Do Not Read This: Diego Cagahastian from Opinyon
Do Not Read This

PBBM meets with envoys

Jun 13, 2022, 1:17 AM
Diego S. Cagahastian

Diego S. Cagahastian

Columnist

THIS week has been a busy one for President-elect Ferdinand "Bongbong" Marcos Jr. because aside from interviewing prospective members of his cabinet, he scheduled and fulfilled a series of meetings with ambassadors and representatives of international bodies.

These courtesy calls may take up a big part of Bongbong's day at his erstwhile campaign headquarters in Mandaluyong City, but they are important.

First, these meetings are a testimony on how the international community is reacting to the recent Philippine presidential elections, the results of which are still being maligned and doubted by the Kakampink cabal. Envoys from Europe, the United States, China, and Asia have been making calls on Marcos, each one wanting to hear him say that friendship and cooperation efforts will stay, if not strengthened.

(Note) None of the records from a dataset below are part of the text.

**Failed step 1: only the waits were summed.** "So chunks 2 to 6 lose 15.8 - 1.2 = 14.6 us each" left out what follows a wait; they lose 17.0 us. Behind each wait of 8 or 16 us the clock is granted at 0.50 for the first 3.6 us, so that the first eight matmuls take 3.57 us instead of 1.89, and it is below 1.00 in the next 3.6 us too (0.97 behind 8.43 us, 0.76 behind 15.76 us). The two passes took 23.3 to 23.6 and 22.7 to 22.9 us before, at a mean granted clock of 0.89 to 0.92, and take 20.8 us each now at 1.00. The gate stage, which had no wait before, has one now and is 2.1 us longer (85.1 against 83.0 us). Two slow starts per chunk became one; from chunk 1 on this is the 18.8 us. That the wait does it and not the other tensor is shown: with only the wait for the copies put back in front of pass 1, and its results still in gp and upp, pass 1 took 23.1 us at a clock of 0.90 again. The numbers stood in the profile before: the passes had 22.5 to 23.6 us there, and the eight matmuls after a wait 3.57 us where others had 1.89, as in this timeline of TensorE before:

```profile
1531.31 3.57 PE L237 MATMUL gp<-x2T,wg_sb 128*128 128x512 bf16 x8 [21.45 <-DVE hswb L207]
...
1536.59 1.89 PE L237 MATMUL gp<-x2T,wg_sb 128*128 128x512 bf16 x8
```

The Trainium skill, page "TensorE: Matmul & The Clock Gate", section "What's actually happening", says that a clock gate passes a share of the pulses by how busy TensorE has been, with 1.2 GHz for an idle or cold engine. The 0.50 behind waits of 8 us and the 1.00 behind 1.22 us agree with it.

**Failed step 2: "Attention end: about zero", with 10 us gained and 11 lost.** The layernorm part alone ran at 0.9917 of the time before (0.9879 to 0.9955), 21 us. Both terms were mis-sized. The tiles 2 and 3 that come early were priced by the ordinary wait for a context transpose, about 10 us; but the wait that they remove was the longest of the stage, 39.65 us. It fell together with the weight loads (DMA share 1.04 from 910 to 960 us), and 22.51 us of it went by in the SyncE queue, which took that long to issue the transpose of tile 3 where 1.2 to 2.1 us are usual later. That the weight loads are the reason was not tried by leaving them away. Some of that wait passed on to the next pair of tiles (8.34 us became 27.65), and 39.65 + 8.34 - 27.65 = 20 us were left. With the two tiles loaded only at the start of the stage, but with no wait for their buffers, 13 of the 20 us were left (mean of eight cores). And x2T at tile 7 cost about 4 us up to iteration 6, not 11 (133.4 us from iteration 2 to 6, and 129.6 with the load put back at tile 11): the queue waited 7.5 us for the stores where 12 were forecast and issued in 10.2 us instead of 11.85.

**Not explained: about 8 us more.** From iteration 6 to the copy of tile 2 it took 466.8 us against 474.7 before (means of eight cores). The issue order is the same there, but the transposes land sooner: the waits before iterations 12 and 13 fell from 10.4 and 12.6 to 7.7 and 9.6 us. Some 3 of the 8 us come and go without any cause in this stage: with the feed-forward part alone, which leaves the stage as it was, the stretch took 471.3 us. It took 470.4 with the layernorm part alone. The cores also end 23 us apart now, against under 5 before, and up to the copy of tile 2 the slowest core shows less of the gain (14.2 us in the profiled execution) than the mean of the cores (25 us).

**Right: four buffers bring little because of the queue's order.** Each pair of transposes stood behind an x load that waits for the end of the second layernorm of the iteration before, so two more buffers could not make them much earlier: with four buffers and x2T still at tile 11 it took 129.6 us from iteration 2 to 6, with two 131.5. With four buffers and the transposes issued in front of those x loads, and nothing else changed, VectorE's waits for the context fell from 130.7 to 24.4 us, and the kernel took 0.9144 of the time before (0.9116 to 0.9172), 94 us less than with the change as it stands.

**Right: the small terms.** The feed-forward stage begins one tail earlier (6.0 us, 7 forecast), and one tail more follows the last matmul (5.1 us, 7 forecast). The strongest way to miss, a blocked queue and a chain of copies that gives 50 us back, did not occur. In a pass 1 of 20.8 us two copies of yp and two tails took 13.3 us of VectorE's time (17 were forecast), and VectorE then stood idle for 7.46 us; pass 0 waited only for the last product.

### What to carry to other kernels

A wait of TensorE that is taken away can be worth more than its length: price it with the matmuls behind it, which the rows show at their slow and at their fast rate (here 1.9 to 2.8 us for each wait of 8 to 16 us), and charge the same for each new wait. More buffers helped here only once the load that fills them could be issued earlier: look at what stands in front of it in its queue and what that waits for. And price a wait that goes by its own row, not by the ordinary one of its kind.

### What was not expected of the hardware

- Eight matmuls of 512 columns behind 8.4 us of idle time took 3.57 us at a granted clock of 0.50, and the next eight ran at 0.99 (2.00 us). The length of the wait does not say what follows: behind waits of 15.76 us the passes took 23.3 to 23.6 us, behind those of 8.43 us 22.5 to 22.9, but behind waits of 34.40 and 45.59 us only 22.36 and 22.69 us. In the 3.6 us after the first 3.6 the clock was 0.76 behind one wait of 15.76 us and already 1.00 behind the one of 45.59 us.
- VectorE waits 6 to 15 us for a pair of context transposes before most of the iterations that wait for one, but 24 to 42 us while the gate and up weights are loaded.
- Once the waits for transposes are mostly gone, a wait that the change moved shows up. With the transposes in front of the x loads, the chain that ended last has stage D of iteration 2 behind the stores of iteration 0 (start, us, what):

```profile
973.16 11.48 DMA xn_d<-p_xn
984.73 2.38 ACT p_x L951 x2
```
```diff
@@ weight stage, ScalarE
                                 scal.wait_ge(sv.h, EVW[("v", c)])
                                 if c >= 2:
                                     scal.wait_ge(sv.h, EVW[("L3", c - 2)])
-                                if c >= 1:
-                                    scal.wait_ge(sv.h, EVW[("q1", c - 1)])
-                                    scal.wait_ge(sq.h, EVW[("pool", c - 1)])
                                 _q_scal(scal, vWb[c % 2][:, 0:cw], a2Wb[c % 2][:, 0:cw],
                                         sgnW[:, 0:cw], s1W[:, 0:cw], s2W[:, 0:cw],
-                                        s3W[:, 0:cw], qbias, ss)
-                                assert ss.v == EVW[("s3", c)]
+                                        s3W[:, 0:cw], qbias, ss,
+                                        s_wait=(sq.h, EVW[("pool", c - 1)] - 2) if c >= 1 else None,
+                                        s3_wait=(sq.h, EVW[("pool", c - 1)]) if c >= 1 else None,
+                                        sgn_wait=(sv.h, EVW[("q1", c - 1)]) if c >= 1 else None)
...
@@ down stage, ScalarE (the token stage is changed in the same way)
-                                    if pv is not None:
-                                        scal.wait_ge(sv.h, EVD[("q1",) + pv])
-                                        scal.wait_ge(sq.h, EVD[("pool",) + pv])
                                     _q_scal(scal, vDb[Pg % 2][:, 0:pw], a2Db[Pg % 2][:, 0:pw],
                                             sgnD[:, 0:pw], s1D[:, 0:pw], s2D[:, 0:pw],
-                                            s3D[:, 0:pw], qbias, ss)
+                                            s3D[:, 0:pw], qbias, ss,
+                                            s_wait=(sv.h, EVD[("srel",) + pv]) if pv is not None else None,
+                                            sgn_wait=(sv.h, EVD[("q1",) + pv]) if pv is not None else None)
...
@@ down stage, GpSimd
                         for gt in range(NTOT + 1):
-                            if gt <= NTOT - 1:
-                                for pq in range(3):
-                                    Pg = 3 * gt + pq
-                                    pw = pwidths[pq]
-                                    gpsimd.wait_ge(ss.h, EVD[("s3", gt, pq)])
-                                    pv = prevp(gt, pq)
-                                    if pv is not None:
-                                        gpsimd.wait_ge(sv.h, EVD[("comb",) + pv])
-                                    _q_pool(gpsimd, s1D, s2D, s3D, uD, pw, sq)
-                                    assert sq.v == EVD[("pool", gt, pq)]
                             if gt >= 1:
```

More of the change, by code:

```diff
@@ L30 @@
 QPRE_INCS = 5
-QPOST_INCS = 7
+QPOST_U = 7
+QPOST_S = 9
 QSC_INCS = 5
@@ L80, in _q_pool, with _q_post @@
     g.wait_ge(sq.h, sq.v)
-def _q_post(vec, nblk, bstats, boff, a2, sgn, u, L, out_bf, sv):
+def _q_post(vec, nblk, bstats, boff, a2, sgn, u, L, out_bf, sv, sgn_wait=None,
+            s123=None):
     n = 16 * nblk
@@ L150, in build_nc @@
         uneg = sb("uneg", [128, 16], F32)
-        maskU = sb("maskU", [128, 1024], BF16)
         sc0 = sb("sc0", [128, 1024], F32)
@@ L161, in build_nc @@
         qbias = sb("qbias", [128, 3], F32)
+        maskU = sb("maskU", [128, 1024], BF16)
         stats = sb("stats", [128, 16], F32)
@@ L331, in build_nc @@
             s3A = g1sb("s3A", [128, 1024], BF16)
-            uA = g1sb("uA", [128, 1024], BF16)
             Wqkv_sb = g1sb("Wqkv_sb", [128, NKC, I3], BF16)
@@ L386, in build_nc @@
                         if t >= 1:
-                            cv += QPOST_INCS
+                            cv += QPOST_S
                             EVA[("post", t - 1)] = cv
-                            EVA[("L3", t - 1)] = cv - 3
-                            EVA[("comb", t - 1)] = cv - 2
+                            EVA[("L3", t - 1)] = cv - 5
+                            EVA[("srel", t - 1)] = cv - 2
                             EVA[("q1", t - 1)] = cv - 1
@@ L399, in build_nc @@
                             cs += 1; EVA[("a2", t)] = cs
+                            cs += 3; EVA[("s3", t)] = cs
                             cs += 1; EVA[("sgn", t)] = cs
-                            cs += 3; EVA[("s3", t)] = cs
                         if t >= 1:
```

European envoys were most visible in Mandaluyong the past days. Last Friday, June 10, the President-elect met with five ambassadors.

They were Ambassador Gustavo Gonzales, United Nations (UN) Representative to the Philippines; Ambassador Annika Thunborg of Sweden; Ambassador Charles Brown of the Holy See; Ambassador William Carlos of Ireland; and Ambassador Alain Gaschen of the Swiss Confederation.
The meetings took place from 9 a.m. to 12 noon.

Last Tuesday, ambassadors from Spain, Germany, and Morocco visited Marcos and on Thursday, the President-elect held a meeting with United States Deputy Secretary of State Wendy Sherman.

Of course, PBBM has had several meetings with Chinese ambassador Huang Xilian, the latest being at the celebration of the Filipino-Chinese Friendship Day on June 9. It was also the 47th anniversary of the establishment of the Philippine-China diplomatic relations.

In their meetings, UN Ambassador Gustavo Gonzales and Ambassador Annika Thunborg of Sweden were both assured by Marcos that under his administration, the Philippines will respect human rights and adhere to international law, aside from pursuing an open friendship with all nations.

This is the same message that PBBM had with Wendy Sherman, who by now has relayed to US President Joe Biden that the new Philippine leader will pursue an even closer relations with the US, marked with a review of all economic and defense agreements with the United States, starting with the 1951 Mutual Defense Treaty.

With regard to China, Marcos has reiterated that the nation will continue with President Duterte's independent foreign policy. Marcos assured that China will be the country's strongest partner in this part of the world, but will not give an inch when sovereignty over any Philippine land is at stake. This should be the underlying principle in what incoming National Security Adviser Clarita Carlos elucidates as "critical engagement" with China.

Just like his father, President Ferdinand Marcos, and his immediate predecessor, President Duterte, Marcos is very versed with world history and geopolitical issues, especially because he grew up with a father who was adept at international goings- on and himself proficient in diplomacy.